Required action
Which lines below contain the word "collapse"? Copy each one.

*** Records for processing ***

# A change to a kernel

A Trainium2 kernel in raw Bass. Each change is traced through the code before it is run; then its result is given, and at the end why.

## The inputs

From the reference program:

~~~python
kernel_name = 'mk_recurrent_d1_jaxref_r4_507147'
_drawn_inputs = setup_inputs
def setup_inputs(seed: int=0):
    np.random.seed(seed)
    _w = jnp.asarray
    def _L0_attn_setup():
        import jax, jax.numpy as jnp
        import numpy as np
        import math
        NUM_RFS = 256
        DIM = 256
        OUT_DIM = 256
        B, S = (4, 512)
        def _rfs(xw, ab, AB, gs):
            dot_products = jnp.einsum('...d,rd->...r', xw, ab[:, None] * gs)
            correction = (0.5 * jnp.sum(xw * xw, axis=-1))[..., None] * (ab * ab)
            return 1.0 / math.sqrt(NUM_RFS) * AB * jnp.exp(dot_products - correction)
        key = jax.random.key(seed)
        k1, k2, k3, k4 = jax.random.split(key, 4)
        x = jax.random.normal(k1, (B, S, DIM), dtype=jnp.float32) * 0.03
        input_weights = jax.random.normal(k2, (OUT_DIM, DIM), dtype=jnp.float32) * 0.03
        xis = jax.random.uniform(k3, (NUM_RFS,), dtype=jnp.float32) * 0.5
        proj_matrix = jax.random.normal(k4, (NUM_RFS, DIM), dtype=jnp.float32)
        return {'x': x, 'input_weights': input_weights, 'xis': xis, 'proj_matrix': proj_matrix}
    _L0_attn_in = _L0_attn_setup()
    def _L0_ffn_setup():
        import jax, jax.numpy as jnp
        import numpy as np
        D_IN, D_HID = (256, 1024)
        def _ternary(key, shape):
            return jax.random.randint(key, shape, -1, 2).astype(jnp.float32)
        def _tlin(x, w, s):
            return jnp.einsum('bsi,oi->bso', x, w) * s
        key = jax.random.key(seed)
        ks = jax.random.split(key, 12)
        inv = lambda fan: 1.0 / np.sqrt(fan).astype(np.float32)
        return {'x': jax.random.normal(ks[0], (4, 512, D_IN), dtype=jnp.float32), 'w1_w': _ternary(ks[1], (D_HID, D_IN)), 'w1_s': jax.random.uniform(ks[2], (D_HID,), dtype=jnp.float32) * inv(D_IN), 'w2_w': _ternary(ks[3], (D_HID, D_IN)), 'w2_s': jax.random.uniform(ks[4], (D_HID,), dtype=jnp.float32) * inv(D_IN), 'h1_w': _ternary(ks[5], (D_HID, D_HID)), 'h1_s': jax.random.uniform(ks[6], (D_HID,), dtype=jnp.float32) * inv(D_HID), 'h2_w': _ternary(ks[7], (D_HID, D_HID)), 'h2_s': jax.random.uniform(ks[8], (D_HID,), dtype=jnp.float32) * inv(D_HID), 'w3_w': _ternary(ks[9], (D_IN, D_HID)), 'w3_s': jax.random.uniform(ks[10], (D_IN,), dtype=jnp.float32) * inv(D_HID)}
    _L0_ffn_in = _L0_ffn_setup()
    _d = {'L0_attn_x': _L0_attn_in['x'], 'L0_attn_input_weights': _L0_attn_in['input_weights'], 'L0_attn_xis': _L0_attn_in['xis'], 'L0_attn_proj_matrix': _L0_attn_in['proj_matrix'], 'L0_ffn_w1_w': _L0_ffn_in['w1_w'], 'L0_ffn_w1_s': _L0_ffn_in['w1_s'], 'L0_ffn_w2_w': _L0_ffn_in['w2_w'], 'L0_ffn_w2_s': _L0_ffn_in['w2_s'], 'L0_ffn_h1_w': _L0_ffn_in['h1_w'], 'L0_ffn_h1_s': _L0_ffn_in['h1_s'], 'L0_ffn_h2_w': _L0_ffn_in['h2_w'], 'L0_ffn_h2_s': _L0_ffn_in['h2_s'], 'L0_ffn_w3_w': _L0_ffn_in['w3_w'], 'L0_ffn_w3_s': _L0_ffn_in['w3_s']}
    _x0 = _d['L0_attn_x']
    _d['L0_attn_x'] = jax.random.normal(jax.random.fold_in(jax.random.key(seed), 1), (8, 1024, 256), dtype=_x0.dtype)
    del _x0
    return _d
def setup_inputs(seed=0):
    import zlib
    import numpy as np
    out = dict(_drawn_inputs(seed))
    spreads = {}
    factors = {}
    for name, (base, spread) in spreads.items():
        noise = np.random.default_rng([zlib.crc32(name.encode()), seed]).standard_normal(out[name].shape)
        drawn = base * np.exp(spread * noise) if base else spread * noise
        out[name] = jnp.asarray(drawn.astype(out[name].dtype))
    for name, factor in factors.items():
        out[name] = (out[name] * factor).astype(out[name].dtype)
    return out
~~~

*** End of Records for processing ***
*** Records for processing ***

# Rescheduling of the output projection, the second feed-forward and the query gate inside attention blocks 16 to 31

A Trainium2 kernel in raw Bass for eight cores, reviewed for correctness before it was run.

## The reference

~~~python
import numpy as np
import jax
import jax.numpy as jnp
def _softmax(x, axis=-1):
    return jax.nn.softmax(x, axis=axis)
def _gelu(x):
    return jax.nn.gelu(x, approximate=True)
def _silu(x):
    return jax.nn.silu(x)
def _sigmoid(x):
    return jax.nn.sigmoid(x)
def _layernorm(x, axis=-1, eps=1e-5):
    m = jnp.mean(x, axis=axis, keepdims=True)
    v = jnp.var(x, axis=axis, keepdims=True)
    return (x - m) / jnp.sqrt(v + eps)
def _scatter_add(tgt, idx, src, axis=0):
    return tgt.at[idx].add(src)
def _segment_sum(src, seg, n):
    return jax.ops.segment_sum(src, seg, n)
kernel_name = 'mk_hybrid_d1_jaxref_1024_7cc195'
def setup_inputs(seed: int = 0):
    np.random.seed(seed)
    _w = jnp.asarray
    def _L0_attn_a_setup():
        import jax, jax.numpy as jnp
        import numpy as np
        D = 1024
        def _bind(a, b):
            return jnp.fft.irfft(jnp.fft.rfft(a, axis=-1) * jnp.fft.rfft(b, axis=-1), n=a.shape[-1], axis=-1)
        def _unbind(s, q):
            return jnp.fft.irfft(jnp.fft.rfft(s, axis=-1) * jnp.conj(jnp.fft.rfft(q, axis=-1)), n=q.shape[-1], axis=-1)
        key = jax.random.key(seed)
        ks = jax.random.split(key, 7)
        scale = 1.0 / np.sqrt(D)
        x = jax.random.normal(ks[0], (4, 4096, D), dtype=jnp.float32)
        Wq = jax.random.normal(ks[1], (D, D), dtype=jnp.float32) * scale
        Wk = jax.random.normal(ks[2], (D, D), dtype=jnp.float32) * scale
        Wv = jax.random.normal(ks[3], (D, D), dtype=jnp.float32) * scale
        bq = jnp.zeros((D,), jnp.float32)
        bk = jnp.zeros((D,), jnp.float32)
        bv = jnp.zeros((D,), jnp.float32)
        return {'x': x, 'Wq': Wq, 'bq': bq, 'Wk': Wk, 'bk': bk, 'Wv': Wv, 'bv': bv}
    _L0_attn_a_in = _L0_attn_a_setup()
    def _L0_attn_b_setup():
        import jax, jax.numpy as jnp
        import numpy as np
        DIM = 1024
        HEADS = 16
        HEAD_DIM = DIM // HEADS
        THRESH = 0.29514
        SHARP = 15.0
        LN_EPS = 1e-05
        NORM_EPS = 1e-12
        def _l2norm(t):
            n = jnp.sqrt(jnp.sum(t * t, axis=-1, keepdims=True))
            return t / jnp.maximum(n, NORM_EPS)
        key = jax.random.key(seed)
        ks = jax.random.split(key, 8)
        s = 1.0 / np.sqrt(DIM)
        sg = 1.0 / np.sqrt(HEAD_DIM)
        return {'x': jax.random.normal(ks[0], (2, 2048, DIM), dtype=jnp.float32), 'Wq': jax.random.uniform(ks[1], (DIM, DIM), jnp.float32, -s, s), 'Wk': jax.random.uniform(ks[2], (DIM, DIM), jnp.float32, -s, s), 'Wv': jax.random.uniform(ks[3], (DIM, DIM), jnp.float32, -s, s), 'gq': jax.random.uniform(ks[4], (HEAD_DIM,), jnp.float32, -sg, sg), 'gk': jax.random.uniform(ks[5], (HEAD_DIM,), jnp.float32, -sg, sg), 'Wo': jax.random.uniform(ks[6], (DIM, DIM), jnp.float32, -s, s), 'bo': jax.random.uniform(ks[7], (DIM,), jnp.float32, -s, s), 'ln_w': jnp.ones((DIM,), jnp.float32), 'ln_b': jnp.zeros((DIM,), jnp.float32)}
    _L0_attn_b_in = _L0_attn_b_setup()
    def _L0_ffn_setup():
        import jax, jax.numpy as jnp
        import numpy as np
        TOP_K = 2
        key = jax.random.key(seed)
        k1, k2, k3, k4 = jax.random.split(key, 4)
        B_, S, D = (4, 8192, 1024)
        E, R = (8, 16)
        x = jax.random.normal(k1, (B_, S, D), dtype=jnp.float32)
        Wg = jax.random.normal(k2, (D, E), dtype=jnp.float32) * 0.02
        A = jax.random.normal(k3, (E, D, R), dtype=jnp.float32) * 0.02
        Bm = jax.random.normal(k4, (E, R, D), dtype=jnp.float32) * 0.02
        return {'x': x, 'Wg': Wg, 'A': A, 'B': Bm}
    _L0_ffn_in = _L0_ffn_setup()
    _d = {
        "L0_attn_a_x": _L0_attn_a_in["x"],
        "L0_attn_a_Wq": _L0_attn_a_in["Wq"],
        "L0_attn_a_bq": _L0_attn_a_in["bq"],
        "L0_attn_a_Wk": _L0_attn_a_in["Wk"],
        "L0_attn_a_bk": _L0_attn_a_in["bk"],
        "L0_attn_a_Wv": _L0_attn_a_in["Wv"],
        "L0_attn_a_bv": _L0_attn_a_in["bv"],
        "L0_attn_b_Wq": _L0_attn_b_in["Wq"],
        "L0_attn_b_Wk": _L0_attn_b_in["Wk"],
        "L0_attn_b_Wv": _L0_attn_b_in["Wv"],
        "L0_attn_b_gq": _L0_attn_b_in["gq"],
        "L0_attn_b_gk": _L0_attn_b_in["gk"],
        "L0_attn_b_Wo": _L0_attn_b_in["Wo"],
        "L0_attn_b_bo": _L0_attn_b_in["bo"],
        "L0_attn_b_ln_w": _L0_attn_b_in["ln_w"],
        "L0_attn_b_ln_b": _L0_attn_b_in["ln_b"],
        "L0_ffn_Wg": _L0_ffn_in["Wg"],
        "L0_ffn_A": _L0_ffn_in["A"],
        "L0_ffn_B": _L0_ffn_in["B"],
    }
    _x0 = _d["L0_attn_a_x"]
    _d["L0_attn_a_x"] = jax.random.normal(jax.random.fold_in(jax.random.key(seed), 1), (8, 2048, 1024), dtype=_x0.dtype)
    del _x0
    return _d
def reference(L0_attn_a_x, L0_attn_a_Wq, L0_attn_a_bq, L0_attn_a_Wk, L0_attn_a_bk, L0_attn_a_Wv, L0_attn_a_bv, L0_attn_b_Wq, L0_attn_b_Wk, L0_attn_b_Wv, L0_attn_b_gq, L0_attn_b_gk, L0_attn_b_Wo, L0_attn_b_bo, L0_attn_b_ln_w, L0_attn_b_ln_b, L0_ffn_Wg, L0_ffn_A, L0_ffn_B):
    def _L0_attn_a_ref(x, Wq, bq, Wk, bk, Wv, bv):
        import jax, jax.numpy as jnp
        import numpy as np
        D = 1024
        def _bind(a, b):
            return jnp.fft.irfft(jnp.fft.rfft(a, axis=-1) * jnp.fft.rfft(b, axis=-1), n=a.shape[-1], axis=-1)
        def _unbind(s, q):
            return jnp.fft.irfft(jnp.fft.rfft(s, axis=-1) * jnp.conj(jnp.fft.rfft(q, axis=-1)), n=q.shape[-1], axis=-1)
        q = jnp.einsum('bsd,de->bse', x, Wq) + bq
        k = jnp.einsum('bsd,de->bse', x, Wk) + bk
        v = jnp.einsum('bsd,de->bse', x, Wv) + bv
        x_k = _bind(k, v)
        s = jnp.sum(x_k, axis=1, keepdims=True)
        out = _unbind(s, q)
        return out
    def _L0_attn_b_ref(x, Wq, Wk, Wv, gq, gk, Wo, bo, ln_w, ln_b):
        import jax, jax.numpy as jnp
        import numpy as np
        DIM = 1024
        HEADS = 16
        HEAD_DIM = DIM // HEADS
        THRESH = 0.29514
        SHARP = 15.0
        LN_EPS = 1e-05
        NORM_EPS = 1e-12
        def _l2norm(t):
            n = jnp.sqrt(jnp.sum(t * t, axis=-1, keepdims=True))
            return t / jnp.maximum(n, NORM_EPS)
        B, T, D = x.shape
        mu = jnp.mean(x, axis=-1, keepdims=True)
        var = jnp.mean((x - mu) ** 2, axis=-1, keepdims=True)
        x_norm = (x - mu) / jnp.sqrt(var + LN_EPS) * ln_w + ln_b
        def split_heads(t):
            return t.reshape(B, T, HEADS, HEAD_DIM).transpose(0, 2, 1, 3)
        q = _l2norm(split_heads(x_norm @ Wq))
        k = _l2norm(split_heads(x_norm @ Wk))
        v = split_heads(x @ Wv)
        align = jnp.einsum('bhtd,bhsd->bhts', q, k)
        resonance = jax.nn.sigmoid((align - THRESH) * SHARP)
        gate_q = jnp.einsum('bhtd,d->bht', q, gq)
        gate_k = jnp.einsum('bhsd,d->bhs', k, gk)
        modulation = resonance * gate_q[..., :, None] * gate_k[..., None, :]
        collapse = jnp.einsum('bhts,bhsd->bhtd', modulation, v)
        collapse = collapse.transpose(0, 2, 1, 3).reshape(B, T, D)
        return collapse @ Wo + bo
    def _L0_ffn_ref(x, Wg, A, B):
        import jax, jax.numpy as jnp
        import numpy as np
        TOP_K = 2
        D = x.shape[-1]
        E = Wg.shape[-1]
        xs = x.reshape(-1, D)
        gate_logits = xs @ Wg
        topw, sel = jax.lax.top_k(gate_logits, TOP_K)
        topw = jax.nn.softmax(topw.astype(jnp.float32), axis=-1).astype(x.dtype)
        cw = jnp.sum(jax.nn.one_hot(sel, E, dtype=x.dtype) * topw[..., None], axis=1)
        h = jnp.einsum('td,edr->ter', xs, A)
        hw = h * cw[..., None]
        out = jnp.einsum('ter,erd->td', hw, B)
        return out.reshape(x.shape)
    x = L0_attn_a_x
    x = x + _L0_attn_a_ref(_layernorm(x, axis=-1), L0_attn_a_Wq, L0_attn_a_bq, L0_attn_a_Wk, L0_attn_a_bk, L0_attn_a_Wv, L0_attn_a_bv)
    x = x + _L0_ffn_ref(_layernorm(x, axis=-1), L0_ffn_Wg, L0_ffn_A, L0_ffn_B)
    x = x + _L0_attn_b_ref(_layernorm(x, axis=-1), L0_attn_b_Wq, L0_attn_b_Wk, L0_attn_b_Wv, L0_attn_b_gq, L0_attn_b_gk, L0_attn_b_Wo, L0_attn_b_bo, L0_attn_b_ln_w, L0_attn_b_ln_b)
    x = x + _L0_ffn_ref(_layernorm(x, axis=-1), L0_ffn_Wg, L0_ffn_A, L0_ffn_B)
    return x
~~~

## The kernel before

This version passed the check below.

*** End of Records for processing ***

Solution to the exercise
        collapse = jnp.einsum('bhts,bhsd->bhtd', modulation, v)
        collapse = collapse.transpose(0, 2, 1, 3).reshape(B, T, D)
        return collapse @ Wo + bo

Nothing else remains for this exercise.